From the records below, print exactly the lines starting at the one containing "(busy 6.41 us)." and ending at the one containing "to other kernels.**", ends included, and nothing else.

(Stored data)
◇ ◇ ◇ ◇ ◇ ◇ ◇

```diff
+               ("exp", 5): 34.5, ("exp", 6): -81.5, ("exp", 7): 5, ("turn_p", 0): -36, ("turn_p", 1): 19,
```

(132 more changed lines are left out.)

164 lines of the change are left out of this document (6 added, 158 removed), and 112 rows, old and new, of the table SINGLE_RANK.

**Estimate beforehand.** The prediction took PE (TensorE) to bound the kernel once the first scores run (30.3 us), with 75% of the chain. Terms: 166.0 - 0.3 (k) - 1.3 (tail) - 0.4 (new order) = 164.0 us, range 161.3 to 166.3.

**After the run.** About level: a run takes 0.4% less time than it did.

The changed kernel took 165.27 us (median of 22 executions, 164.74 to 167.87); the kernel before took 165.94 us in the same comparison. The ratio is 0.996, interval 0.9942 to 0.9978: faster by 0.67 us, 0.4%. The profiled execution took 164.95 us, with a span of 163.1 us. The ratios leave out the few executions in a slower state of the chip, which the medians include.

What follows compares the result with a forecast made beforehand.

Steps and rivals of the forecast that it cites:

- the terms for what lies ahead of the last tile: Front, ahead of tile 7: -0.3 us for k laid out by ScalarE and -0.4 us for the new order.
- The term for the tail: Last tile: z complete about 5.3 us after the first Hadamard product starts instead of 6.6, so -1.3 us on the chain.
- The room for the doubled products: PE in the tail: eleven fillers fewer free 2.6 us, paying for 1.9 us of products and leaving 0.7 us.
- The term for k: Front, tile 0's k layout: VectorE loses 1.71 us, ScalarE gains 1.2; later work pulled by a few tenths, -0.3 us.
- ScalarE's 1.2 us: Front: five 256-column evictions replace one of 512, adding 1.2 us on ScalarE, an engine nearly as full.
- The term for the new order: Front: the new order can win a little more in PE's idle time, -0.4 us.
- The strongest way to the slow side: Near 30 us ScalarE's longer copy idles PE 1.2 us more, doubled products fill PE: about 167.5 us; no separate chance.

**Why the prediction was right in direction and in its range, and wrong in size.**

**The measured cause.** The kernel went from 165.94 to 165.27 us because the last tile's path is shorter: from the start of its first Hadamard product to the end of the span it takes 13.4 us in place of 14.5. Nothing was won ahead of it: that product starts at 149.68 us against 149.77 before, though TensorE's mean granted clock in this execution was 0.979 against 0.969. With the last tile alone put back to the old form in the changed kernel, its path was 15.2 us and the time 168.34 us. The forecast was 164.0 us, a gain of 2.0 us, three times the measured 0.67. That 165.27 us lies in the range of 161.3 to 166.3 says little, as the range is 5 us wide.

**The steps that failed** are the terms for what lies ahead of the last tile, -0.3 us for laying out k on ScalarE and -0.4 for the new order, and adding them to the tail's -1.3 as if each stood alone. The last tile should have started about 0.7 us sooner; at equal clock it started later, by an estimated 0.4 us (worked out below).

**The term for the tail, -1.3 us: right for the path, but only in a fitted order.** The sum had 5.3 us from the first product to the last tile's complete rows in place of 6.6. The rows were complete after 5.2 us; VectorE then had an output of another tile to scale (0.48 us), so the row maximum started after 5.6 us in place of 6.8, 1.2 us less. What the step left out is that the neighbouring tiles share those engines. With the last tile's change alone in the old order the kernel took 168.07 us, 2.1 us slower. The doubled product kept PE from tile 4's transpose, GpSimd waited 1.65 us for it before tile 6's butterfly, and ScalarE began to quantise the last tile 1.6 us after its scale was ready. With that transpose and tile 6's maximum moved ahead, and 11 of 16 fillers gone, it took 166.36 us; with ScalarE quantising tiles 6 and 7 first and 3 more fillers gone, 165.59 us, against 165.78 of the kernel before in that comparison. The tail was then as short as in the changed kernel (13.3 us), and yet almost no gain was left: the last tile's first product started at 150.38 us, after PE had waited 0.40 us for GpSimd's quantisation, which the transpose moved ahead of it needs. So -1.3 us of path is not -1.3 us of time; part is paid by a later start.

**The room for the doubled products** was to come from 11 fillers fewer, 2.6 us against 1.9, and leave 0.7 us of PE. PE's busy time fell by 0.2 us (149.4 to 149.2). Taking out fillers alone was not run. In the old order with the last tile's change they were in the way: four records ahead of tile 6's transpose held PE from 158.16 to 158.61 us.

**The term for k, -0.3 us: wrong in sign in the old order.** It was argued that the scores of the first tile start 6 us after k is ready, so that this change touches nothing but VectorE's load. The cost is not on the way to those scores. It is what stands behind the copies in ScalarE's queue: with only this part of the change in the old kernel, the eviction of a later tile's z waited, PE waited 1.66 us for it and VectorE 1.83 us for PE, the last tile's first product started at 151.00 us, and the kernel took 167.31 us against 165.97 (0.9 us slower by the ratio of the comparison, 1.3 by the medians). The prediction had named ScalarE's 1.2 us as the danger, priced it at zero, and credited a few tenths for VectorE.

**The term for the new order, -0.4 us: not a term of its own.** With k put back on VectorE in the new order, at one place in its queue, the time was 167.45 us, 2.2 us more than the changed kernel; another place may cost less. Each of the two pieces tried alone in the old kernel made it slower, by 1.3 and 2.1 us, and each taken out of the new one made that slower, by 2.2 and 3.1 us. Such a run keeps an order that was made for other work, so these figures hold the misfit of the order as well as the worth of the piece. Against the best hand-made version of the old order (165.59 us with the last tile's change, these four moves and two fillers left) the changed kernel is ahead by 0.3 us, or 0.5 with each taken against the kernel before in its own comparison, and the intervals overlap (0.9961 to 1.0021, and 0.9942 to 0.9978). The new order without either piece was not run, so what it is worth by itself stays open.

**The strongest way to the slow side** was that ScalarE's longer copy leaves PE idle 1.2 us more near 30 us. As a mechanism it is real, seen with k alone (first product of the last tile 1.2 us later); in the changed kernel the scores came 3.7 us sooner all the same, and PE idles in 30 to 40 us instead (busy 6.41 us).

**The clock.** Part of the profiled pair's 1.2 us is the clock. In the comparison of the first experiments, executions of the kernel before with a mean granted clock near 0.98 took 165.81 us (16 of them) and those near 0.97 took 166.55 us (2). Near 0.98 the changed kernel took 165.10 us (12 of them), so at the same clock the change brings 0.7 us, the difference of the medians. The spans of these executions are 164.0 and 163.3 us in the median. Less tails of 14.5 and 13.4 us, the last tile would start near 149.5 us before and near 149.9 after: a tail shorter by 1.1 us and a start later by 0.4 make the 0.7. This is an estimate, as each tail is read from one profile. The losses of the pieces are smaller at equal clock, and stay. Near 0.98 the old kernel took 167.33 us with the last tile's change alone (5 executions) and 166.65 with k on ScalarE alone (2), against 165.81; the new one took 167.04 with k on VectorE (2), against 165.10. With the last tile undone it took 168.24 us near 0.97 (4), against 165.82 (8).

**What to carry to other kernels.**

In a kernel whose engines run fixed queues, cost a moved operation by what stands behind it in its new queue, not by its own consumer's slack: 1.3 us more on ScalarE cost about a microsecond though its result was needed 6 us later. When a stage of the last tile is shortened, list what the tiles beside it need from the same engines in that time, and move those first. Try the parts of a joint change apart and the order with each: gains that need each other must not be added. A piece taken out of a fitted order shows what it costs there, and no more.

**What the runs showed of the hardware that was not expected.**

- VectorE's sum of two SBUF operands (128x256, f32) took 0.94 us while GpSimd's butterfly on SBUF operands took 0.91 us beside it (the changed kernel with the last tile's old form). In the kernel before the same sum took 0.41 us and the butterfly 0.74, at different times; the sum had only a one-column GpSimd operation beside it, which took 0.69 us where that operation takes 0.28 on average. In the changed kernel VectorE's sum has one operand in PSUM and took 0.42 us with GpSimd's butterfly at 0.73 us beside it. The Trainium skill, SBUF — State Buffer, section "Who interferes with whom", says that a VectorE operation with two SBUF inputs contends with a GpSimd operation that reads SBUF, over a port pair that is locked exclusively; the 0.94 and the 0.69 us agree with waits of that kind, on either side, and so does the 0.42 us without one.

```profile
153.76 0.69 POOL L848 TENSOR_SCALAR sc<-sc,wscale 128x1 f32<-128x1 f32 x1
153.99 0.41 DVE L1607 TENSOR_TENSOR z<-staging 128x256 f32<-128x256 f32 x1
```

◇ ◇ ◇ ◇ ◇ ◇ ◇

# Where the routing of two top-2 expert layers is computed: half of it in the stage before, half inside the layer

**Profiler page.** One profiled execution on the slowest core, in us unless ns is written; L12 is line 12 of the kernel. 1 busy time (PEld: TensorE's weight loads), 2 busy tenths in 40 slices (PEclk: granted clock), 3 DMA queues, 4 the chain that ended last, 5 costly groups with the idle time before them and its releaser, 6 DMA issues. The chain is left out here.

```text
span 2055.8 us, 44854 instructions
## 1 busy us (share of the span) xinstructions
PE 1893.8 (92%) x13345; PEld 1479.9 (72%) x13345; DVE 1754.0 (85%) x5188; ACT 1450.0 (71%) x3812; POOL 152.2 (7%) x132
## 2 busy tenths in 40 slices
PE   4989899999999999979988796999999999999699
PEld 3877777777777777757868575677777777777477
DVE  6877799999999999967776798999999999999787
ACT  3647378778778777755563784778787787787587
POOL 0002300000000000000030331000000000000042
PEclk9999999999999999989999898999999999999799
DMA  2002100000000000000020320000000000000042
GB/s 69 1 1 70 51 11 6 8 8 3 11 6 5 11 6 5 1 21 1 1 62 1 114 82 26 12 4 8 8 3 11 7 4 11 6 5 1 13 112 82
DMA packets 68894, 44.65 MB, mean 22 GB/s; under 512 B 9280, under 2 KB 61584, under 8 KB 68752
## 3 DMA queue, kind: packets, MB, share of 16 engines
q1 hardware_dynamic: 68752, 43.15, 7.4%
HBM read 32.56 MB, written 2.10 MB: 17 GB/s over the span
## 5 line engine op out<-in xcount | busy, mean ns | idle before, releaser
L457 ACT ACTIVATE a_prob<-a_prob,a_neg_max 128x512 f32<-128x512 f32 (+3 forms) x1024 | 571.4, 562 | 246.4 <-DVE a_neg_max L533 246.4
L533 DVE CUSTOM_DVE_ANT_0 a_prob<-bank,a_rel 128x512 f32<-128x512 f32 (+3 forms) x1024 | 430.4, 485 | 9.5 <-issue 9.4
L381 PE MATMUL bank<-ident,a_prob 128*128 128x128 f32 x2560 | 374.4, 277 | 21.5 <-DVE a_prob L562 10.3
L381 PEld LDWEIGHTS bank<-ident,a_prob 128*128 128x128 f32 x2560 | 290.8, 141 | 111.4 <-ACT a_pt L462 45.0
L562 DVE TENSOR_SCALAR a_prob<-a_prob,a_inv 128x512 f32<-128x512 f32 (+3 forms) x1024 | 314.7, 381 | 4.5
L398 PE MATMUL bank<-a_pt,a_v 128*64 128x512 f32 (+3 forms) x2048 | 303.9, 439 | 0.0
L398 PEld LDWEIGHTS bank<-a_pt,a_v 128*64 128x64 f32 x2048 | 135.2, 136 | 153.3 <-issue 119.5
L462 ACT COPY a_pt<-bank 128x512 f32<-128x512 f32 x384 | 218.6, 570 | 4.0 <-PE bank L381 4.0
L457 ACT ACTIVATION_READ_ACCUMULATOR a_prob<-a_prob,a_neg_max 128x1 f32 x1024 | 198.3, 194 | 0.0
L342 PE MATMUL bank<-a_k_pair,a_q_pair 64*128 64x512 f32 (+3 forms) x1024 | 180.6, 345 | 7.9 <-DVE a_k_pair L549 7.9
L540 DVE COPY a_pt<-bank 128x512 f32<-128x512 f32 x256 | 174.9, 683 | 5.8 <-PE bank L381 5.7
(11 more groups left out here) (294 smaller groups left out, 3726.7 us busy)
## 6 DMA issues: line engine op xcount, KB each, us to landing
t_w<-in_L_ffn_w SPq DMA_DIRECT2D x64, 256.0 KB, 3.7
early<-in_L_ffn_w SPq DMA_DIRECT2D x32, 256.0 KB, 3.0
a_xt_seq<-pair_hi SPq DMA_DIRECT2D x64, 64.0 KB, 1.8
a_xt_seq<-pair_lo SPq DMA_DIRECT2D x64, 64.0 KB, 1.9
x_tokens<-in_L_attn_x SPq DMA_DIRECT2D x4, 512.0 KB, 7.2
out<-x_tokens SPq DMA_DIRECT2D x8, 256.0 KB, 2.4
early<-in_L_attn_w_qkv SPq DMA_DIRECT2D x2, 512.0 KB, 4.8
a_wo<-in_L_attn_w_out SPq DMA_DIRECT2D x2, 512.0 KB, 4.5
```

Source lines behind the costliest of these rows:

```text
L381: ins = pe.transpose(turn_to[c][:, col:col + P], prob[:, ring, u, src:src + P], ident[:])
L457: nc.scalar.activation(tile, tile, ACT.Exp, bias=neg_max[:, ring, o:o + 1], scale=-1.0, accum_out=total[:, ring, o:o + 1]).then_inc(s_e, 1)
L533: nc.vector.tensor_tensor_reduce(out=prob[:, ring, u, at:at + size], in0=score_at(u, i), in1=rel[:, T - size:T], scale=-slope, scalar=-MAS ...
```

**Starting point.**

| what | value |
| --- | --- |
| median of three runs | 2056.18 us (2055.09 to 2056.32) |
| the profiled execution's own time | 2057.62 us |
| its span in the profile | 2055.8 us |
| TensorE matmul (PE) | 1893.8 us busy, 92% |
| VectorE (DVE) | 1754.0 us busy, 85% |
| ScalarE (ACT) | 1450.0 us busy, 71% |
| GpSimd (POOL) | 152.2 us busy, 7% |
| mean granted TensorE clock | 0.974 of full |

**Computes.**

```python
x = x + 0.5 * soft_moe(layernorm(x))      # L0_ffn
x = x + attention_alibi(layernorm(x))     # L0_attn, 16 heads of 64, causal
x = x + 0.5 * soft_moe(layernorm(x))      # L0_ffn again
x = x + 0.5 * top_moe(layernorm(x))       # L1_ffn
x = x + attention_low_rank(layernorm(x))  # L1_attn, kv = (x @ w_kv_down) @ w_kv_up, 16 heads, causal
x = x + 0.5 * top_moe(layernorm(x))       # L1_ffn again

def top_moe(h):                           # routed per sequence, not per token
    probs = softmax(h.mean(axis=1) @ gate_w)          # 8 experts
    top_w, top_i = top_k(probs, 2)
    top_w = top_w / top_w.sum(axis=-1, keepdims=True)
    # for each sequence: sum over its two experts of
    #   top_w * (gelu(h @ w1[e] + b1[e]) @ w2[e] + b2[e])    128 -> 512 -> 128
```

◇ ◇ ◇ ◇ ◇ ◇ ◇

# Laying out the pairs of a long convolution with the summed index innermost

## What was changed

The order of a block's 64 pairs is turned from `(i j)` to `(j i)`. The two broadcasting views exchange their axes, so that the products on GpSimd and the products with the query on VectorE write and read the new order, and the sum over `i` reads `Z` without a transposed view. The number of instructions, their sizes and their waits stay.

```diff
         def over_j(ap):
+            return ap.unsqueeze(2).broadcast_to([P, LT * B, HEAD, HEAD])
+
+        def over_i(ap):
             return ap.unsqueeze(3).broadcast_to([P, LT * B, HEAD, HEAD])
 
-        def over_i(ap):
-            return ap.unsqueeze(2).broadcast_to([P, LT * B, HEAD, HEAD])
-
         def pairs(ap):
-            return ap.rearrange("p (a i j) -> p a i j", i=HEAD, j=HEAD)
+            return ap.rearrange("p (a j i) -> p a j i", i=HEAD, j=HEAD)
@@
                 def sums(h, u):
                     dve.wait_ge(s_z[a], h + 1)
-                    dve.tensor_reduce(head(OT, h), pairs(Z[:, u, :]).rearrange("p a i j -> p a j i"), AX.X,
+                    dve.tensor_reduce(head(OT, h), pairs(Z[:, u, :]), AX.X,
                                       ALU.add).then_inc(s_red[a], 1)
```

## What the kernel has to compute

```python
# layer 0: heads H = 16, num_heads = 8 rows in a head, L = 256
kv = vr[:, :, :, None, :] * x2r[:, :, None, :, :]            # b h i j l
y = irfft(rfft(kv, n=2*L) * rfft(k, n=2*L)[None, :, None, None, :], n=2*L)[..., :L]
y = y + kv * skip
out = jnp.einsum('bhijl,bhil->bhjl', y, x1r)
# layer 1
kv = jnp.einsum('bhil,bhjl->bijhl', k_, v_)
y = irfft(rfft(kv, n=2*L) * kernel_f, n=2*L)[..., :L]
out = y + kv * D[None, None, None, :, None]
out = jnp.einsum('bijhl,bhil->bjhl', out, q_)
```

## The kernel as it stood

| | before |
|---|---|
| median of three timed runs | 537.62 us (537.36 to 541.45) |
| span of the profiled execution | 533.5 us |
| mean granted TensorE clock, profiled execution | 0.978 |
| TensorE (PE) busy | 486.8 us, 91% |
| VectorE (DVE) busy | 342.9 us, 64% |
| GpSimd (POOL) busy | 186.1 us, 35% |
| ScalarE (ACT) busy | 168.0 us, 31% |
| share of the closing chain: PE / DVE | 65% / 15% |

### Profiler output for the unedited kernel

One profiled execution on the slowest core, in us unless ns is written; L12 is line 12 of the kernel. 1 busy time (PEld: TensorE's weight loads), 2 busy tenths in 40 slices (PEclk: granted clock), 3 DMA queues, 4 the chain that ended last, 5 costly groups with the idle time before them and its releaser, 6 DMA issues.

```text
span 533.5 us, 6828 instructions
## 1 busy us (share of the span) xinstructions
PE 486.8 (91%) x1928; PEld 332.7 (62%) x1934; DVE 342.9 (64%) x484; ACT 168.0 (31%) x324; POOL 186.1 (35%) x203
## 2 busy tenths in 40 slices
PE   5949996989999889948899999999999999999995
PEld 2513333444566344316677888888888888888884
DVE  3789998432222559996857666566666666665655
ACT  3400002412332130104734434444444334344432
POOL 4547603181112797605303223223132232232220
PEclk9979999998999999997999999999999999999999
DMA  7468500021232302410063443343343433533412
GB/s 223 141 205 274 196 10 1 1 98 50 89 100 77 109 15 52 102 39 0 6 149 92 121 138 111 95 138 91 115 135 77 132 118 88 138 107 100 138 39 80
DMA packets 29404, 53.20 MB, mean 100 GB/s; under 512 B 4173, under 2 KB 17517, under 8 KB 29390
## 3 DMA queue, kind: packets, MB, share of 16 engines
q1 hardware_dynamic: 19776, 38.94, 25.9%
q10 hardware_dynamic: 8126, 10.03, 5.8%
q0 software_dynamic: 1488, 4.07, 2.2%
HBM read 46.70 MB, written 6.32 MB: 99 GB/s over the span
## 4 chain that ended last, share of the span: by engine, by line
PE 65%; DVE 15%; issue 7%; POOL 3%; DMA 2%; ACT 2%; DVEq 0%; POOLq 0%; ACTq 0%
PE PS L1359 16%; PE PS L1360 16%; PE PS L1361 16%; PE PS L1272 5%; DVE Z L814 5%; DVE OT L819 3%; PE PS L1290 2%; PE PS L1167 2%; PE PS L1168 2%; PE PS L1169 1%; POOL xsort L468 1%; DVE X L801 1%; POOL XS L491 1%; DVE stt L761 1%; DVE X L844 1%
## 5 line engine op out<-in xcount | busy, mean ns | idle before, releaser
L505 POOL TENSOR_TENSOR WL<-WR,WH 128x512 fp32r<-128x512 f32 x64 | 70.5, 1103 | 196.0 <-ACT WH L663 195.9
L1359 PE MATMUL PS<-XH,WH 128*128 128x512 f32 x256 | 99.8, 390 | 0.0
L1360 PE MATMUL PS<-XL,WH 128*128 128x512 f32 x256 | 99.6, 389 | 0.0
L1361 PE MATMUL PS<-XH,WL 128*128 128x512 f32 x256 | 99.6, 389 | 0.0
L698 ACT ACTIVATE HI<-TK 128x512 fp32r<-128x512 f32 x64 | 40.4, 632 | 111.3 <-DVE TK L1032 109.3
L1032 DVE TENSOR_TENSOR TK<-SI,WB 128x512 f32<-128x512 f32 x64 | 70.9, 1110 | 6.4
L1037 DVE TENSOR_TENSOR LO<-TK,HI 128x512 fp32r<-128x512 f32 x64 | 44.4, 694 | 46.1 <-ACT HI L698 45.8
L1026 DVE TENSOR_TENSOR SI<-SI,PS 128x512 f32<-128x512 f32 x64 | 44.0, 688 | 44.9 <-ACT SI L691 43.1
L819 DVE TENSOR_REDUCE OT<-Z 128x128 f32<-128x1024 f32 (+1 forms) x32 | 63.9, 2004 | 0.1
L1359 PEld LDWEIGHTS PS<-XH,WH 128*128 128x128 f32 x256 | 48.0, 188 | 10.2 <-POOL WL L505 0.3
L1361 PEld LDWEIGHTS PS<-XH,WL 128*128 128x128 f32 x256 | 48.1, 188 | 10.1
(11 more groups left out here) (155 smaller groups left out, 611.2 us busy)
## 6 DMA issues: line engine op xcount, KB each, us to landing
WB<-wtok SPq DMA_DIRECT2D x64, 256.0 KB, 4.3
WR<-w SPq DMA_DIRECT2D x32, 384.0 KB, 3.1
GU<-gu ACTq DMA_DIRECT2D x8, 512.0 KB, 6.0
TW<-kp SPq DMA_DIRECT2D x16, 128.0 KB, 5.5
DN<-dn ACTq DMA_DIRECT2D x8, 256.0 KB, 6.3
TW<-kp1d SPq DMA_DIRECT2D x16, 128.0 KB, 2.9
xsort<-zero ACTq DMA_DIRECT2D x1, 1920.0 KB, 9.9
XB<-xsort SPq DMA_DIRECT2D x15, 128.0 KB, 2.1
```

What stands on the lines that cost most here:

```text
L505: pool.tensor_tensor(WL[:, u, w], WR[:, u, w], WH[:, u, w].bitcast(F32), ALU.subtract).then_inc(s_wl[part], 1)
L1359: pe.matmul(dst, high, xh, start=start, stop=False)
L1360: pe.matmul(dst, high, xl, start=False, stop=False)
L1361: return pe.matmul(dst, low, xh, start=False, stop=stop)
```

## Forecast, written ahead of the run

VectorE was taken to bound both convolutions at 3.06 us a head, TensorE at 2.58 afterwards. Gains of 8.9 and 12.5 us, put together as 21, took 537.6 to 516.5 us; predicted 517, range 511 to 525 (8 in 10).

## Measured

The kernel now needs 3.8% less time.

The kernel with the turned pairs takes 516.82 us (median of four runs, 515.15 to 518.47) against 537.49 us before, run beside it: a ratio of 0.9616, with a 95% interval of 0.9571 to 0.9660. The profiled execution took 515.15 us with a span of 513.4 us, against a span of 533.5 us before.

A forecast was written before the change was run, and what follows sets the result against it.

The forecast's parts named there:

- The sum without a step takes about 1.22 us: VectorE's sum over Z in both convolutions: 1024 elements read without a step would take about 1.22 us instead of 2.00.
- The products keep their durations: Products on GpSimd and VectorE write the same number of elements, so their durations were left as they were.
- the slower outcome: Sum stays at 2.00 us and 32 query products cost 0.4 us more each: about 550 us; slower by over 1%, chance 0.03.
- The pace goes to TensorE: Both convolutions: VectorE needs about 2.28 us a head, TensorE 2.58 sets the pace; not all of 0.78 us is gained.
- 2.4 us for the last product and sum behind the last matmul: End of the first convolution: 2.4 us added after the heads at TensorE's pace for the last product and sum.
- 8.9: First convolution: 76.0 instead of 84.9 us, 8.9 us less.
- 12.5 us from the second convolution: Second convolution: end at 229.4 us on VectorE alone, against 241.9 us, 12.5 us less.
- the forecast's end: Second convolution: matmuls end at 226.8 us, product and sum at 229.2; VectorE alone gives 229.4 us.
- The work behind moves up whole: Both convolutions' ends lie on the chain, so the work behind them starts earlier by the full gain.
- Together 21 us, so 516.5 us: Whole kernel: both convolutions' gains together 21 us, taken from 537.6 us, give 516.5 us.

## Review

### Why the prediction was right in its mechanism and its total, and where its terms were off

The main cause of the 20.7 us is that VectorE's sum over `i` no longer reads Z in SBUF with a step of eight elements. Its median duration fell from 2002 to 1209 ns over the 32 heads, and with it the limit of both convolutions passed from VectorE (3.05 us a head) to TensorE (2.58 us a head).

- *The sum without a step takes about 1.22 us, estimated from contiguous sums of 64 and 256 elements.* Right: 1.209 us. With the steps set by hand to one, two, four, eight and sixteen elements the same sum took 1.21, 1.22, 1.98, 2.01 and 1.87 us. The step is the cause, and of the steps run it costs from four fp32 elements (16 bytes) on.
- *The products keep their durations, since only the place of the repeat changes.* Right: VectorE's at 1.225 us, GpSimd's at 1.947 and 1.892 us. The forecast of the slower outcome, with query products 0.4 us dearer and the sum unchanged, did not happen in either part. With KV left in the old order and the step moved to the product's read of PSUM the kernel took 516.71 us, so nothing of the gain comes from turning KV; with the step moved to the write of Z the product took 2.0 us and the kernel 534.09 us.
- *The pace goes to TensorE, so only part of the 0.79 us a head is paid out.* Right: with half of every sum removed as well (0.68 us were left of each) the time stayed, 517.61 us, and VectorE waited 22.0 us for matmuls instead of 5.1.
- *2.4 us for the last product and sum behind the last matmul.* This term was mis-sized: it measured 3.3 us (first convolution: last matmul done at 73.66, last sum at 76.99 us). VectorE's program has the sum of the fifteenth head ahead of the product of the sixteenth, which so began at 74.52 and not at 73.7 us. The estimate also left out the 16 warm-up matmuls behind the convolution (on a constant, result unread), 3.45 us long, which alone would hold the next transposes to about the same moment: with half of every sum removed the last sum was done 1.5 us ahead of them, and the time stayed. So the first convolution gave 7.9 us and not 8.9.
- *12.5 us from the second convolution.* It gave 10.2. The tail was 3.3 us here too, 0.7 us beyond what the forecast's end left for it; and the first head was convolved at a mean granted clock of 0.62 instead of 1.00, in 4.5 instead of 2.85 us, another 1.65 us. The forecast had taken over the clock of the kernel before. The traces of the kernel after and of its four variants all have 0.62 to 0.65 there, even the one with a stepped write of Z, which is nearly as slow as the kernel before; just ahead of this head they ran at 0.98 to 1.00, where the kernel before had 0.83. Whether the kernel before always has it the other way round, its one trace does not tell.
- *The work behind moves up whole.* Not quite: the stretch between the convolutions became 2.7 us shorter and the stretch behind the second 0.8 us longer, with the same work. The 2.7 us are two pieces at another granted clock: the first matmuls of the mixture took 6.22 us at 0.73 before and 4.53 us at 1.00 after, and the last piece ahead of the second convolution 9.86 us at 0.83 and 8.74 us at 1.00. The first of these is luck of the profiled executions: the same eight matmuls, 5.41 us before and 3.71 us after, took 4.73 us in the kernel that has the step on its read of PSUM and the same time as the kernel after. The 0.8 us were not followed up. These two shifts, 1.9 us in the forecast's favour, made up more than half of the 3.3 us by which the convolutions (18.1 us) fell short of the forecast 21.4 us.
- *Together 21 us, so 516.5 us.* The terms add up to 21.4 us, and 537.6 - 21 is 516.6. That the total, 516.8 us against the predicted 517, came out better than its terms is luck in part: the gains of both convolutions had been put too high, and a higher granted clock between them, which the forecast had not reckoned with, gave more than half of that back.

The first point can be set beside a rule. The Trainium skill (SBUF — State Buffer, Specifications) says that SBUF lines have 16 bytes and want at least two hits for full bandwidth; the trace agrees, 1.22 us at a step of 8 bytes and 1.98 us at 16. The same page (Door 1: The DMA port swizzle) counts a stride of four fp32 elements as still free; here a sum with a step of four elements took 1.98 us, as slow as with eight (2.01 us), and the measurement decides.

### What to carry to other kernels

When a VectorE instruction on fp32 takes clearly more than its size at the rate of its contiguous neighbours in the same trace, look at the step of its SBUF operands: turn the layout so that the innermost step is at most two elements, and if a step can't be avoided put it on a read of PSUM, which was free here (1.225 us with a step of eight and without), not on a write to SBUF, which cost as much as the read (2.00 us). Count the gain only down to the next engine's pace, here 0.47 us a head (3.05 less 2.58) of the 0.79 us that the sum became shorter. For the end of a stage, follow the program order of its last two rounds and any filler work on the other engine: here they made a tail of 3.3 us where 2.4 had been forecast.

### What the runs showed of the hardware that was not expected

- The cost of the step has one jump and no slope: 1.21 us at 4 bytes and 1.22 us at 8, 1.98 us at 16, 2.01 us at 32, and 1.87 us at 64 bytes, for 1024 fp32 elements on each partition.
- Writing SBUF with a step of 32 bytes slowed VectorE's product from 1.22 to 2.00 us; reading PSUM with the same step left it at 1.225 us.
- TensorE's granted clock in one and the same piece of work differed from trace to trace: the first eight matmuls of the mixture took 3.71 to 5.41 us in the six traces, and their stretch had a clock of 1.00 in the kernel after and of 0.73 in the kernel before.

◇ ◇ ◇ ◇ ◇ ◇ ◇

▸ **Response area**
**The strongest way to the slow side** was that ScalarE's longer copy leaves PE idle 1.2 us more near 30 us. As a mechanism it is real, seen with k alone (first product of the last tile 1.2 us later); in the changed kernel the scores came 3.7 us sooner all the same, and PE idles in 30 to 40 us instead (busy 6.41 us).

**The clock.** Part of the profiled pair's 1.2 us is the clock. In the comparison of the first experiments, executions of the kernel before with a mean granted clock near 0.98 took 165.81 us (16 of them) and those near 0.97 took 166.55 us (2). Near 0.98 the changed kernel took 165.10 us (12 of them), so at the same clock the change brings 0.7 us, the difference of the medians. The spans of these executions are 164.0 and 163.3 us in the median. Less tails of 14.5 and 13.4 us, the last tile would start near 149.5 us before and near 149.9 after: a tail shorter by 1.1 us and a start later by 0.4 make the 0.7. This is an estimate, as each tail is read from one profile. The losses of the pieces are smaller at equal clock, and stay. Near 0.98 the old kernel took 167.33 us with the last tile's change alone (5 executions) and 166.65 with k on ScalarE alone (2), against 165.81; the new one took 167.04 with k on VectorE (2), against 165.10. With the last tile undone it took 168.24 us near 0.97 (4), against 165.82 (8).

**What to carry to other kernels.**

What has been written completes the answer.